### [THE TASK]
Wherever the string "prediction" appears in a line of the listing below, report that line.

### [AVAILABLE DATA]
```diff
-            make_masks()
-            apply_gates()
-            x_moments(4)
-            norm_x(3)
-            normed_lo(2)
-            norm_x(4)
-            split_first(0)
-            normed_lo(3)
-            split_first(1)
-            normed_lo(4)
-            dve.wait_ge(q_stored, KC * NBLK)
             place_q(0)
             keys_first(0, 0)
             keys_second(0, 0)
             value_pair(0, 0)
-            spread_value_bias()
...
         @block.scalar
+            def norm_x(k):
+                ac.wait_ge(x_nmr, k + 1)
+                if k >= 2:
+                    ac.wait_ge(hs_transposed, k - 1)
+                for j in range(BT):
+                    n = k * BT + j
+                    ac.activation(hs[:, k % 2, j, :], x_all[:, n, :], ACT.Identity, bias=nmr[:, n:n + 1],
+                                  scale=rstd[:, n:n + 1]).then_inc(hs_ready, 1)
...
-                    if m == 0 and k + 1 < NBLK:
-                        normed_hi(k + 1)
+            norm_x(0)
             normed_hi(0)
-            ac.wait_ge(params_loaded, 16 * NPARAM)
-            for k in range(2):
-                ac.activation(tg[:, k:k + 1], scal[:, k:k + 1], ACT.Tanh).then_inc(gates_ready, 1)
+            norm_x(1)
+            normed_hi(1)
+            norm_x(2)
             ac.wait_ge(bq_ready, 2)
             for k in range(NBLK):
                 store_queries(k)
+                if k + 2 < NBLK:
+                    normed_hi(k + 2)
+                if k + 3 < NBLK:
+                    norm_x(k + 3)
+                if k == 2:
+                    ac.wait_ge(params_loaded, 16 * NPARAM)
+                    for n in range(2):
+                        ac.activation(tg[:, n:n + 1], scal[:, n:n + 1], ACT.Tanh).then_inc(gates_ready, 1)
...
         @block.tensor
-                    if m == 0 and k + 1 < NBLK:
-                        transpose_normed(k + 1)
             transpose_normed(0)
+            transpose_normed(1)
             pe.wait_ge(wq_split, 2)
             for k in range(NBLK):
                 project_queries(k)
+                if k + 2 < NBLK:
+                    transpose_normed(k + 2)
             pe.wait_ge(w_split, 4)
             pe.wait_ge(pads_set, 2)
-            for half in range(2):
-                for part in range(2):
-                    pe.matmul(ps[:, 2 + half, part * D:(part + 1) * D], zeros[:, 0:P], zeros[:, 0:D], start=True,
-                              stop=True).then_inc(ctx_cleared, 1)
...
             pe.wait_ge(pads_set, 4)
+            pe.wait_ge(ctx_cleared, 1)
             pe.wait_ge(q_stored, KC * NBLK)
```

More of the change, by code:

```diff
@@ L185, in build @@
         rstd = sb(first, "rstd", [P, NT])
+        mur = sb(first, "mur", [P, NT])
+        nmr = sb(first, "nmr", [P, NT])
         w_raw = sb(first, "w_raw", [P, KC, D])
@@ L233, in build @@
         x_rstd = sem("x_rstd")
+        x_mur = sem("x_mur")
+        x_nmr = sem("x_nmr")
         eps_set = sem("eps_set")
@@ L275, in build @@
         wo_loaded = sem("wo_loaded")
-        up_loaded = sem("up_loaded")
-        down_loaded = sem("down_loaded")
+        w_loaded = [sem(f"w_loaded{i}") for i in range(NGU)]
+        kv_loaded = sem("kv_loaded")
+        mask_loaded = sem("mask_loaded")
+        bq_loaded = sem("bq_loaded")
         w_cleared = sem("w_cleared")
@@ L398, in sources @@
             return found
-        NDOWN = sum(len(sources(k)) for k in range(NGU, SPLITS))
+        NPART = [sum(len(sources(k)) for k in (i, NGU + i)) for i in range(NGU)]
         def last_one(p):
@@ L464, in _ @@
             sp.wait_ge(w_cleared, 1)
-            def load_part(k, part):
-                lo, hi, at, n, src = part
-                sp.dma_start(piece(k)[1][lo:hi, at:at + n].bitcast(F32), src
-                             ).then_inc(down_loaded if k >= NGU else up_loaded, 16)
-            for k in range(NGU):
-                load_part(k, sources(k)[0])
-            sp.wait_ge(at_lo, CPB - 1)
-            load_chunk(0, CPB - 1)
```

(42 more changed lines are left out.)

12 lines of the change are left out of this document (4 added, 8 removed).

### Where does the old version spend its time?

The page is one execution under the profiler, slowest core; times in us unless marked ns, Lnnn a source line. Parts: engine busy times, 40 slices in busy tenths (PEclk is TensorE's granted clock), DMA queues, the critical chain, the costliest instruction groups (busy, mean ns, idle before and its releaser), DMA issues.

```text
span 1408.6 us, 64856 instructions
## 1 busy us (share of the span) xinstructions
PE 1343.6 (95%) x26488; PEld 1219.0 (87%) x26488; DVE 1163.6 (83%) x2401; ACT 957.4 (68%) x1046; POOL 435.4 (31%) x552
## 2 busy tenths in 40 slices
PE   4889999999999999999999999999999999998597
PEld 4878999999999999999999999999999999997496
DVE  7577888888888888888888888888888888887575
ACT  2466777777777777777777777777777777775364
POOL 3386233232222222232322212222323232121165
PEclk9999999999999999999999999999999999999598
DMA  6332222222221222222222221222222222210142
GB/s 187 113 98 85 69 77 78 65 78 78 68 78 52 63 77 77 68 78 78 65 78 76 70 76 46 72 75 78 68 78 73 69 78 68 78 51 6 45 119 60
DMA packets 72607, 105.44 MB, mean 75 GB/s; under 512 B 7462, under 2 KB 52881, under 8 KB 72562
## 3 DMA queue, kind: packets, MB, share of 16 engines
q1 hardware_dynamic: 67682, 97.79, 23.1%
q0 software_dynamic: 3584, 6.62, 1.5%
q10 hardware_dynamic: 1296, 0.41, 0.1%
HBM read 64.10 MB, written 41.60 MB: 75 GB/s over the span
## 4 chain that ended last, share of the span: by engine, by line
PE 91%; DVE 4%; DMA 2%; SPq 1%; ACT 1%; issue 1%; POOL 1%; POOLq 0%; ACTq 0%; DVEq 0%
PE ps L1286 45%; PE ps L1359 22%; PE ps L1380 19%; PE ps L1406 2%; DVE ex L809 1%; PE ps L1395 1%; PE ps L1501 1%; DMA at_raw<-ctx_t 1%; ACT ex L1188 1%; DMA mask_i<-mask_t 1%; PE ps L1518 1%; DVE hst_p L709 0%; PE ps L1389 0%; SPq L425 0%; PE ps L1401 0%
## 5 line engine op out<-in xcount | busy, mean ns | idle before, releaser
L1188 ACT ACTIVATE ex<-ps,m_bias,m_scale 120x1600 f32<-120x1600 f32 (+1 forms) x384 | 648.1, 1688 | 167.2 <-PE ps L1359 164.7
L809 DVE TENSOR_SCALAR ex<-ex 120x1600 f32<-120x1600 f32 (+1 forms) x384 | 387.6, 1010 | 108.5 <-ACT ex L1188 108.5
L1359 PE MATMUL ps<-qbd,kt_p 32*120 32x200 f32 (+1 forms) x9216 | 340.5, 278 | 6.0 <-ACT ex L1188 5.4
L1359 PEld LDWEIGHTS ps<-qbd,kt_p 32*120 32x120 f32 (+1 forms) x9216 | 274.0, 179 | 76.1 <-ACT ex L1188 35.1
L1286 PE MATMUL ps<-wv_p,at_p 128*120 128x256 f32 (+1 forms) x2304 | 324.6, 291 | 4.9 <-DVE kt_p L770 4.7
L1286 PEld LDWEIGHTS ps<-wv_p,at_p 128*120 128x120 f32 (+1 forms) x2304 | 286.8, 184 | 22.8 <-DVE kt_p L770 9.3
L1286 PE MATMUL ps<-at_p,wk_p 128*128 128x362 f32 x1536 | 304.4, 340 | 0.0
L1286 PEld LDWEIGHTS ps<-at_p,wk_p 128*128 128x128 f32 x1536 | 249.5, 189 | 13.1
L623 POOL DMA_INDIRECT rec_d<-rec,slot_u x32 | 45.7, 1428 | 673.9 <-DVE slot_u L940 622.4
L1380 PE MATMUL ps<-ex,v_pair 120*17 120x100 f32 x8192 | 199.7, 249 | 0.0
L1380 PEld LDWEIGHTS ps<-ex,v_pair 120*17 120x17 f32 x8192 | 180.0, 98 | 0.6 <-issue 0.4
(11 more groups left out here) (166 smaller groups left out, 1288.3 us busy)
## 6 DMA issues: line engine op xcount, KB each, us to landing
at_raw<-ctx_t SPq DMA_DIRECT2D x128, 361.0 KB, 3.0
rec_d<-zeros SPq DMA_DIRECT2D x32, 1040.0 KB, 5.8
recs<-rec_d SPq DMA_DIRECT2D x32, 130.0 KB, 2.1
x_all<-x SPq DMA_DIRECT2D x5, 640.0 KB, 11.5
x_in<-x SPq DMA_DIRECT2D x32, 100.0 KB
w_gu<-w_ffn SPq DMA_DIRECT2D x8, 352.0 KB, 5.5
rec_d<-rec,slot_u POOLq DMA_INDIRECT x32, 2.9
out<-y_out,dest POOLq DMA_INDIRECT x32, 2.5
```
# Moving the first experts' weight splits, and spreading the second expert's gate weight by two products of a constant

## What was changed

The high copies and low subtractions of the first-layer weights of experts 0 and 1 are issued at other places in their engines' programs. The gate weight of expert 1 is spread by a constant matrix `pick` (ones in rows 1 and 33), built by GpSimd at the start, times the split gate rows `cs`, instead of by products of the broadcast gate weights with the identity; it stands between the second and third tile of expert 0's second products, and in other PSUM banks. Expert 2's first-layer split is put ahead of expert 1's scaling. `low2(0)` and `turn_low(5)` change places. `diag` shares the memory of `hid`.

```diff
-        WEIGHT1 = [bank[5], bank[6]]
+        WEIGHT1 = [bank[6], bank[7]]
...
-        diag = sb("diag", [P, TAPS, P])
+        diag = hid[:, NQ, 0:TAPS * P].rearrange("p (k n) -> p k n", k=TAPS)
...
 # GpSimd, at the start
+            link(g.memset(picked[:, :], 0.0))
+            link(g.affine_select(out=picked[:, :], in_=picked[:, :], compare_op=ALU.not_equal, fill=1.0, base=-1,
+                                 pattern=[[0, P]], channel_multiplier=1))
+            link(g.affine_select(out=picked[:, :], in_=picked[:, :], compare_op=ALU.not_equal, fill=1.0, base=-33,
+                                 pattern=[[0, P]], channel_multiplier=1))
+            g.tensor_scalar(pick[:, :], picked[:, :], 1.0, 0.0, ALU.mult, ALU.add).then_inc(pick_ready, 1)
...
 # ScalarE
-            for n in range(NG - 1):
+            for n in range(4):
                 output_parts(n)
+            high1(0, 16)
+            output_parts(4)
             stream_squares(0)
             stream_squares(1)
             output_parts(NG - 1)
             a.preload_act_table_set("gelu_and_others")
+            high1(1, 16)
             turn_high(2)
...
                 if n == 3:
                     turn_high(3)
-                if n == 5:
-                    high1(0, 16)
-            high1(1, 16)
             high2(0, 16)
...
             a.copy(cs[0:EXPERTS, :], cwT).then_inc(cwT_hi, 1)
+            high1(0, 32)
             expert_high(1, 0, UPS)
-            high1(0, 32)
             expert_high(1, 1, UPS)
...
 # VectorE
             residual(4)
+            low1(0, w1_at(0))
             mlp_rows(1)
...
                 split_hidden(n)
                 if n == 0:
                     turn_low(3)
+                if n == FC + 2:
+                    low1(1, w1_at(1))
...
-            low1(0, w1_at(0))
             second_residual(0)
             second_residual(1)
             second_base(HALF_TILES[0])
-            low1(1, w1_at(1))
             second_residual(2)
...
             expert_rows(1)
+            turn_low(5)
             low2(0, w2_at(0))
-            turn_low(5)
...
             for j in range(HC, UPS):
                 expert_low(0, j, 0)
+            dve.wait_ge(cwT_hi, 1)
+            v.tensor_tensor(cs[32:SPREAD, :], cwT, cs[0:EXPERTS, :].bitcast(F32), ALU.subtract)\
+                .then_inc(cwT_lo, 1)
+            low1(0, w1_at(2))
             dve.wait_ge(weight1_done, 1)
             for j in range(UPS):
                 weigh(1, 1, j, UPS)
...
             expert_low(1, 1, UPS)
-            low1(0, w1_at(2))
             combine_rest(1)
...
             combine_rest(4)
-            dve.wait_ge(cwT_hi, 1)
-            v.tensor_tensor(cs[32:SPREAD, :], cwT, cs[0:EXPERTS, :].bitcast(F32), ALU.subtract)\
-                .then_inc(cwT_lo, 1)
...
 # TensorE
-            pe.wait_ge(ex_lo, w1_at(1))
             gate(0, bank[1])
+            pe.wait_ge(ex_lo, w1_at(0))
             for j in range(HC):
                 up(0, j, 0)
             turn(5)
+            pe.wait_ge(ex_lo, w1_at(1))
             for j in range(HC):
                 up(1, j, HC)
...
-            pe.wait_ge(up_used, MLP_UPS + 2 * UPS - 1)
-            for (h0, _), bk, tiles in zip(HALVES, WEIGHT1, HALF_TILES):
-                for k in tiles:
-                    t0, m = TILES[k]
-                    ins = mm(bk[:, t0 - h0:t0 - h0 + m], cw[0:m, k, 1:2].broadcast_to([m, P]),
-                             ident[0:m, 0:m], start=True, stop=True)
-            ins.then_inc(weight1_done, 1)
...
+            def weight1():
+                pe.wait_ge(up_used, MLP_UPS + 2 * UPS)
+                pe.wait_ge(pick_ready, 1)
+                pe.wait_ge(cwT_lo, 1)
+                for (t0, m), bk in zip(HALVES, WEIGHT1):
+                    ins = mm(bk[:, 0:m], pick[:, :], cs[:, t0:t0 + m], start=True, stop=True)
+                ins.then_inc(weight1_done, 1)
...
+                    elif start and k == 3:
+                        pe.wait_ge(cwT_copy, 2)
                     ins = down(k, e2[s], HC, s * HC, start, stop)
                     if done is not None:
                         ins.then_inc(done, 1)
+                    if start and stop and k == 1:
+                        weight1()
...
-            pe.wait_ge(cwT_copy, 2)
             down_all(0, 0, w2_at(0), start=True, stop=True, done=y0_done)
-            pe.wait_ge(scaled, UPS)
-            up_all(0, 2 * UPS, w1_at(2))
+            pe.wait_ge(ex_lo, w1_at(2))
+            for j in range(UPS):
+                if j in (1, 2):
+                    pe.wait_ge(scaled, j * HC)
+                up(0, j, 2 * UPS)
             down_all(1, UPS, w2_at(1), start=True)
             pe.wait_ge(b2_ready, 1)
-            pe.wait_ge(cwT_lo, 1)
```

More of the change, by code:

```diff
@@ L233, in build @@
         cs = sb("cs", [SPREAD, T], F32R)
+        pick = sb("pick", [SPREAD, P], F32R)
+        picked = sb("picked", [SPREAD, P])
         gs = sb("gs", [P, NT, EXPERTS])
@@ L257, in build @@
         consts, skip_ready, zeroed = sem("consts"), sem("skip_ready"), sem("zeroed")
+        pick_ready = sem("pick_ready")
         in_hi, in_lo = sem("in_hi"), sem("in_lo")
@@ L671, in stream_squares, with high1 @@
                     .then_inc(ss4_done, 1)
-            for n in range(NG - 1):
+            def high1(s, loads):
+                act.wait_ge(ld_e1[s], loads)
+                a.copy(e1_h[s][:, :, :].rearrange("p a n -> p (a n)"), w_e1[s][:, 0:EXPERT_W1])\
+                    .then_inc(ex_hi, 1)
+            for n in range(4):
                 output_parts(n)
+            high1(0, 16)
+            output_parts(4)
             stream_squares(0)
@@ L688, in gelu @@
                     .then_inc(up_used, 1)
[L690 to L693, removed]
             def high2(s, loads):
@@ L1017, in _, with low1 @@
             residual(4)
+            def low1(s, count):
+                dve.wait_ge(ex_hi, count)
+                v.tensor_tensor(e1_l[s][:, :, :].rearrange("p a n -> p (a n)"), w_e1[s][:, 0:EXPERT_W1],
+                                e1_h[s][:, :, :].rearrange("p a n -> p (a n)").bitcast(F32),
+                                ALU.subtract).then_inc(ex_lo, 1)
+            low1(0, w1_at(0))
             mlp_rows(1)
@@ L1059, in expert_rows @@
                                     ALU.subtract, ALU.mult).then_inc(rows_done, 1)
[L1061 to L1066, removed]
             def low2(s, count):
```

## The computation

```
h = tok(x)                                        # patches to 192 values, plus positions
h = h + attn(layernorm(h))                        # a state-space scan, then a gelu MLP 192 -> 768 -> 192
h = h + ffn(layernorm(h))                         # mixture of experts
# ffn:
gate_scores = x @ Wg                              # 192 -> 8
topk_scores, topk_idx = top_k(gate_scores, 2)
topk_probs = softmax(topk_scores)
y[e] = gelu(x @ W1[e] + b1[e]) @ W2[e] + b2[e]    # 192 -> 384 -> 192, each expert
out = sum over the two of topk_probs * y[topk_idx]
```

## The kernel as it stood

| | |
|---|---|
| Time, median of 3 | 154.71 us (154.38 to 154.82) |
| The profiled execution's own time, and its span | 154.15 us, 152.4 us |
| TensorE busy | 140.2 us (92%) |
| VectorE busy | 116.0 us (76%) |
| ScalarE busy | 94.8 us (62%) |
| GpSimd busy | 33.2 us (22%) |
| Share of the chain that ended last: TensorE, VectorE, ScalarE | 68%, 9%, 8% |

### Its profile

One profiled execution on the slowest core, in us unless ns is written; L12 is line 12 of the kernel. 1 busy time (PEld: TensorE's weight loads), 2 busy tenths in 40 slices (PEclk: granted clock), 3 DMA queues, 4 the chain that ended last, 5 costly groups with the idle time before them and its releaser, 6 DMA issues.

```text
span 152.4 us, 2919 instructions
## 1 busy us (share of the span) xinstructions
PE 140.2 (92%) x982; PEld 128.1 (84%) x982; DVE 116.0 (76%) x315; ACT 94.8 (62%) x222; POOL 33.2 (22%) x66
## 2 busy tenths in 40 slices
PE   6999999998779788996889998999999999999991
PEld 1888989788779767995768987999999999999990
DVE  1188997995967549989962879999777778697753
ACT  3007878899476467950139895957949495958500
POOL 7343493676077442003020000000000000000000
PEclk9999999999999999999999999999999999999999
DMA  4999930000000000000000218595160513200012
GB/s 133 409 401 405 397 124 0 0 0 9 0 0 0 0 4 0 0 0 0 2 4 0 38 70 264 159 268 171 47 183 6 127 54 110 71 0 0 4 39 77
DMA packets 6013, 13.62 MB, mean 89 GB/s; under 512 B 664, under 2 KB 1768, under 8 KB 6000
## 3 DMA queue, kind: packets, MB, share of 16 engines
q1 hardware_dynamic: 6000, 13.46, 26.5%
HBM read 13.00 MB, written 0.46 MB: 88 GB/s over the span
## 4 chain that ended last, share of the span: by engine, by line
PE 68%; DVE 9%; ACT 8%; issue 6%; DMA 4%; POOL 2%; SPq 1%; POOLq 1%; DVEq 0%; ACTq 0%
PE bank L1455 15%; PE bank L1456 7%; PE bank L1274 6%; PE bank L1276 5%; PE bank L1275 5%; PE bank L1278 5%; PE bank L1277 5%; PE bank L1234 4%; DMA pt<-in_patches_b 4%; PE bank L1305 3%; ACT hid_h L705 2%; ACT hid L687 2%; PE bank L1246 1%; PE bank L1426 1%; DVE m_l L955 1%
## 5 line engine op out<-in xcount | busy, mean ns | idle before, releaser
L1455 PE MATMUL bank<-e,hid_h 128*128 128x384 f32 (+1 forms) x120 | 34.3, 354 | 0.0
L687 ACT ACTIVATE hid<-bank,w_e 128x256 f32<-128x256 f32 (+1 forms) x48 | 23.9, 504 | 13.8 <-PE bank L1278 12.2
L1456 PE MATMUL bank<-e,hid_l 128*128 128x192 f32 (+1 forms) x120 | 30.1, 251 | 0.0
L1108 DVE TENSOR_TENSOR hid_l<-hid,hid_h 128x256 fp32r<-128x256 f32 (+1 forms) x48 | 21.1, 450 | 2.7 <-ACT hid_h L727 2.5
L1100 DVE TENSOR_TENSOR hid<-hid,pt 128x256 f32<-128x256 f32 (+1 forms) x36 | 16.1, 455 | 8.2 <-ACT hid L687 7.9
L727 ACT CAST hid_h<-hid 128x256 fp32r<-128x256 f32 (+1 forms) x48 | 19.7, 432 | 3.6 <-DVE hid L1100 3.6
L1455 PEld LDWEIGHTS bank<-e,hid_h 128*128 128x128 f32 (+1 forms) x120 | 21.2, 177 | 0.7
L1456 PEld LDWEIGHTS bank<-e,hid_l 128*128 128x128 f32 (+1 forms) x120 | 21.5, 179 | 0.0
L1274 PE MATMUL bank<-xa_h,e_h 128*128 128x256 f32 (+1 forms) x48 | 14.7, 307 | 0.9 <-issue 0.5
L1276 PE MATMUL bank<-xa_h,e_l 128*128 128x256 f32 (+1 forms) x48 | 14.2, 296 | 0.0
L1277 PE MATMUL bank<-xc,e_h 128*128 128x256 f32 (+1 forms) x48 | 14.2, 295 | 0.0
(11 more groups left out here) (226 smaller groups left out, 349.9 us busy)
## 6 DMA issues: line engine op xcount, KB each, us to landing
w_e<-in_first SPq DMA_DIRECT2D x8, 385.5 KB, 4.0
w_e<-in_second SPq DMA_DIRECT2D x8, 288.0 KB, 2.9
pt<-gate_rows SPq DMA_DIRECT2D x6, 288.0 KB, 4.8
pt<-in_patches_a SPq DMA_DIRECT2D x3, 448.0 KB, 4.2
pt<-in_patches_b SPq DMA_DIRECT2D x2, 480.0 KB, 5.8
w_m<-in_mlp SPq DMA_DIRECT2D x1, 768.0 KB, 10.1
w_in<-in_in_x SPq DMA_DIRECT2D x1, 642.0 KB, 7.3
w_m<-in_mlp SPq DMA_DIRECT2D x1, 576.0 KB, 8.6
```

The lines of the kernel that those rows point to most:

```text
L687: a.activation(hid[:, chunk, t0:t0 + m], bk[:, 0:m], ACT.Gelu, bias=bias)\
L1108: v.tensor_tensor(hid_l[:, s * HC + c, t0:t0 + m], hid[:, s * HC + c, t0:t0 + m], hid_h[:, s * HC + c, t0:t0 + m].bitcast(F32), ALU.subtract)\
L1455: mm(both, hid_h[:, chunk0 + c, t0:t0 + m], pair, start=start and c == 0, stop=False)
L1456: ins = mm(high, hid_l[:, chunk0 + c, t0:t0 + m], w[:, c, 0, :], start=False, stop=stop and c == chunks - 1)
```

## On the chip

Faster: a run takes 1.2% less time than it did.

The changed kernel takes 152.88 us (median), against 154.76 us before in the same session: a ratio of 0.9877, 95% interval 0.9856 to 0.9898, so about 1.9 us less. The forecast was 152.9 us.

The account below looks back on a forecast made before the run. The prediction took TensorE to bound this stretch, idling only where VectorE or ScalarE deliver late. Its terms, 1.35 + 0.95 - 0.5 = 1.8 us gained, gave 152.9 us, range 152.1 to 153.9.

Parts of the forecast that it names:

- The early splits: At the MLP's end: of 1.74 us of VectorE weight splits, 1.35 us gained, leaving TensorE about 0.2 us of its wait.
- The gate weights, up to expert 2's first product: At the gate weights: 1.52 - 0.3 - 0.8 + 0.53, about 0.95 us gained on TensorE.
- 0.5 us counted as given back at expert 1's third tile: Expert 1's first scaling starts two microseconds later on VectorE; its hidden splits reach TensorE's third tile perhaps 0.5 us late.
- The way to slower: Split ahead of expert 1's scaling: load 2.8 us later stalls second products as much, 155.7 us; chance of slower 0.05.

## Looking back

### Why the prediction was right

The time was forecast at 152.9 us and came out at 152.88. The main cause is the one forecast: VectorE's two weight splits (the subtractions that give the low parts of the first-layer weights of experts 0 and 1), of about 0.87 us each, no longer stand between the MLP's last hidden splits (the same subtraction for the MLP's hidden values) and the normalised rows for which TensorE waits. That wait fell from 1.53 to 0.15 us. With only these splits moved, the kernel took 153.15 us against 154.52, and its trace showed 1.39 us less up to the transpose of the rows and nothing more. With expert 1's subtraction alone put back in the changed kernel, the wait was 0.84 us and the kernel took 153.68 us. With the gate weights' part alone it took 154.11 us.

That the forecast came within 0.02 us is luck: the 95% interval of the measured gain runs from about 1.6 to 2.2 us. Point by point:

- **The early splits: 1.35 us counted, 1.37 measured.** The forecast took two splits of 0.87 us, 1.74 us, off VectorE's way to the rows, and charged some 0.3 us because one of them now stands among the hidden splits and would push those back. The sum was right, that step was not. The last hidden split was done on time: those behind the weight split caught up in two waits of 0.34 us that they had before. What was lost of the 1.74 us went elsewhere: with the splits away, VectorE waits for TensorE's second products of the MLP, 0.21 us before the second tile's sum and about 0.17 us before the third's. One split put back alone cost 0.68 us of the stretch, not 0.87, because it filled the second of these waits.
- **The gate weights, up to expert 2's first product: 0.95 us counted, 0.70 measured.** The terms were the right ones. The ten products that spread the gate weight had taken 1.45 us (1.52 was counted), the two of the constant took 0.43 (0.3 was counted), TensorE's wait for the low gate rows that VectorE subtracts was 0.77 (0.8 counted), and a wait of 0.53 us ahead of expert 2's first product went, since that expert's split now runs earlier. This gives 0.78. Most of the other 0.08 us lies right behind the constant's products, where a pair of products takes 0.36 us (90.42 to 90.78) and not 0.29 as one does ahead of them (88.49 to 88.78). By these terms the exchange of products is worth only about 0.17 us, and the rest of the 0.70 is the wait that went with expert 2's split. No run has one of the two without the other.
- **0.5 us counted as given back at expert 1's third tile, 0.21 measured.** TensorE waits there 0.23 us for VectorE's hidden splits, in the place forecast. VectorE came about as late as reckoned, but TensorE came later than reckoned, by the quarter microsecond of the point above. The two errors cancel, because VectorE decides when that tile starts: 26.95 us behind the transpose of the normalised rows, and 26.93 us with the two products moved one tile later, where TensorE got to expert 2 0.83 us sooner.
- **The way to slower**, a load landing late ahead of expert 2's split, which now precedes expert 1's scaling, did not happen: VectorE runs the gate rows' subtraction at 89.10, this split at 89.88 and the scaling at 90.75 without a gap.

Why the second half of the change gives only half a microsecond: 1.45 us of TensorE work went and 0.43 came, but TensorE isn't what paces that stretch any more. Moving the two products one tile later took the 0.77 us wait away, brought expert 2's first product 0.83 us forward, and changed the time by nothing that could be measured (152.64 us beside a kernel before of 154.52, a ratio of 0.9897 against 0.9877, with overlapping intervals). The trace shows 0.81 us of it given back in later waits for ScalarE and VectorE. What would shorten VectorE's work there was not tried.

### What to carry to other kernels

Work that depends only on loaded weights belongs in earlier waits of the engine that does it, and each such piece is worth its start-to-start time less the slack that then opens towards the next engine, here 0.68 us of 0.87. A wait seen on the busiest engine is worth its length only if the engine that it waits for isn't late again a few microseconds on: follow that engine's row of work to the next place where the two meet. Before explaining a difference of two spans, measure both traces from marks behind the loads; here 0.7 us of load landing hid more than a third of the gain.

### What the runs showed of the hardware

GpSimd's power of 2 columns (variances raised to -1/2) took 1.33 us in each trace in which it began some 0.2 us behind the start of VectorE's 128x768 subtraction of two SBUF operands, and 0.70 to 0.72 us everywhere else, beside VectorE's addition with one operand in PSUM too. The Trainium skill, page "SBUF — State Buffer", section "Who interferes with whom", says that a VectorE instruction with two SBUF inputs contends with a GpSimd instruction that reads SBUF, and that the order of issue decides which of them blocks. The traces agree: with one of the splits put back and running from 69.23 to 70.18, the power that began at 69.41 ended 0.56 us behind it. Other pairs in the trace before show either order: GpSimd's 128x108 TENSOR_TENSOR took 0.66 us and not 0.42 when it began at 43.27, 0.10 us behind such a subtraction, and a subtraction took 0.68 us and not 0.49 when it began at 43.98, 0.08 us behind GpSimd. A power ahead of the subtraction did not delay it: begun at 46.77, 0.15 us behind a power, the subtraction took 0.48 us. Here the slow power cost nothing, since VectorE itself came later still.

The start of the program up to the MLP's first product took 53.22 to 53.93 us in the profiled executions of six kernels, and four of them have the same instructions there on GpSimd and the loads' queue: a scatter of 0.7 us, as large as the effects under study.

### [RESPONSE AREA]
The account below looks back on a forecast made before the run. The prediction took TensorE to bound this stretch, idling only where VectorE or ScalarE deliver late. Its terms, 1.35 + 0.95 - 0.5 = 1.8 us gained, gave 152.9 us, range 152.1 to 153.9.
### Why the prediction was right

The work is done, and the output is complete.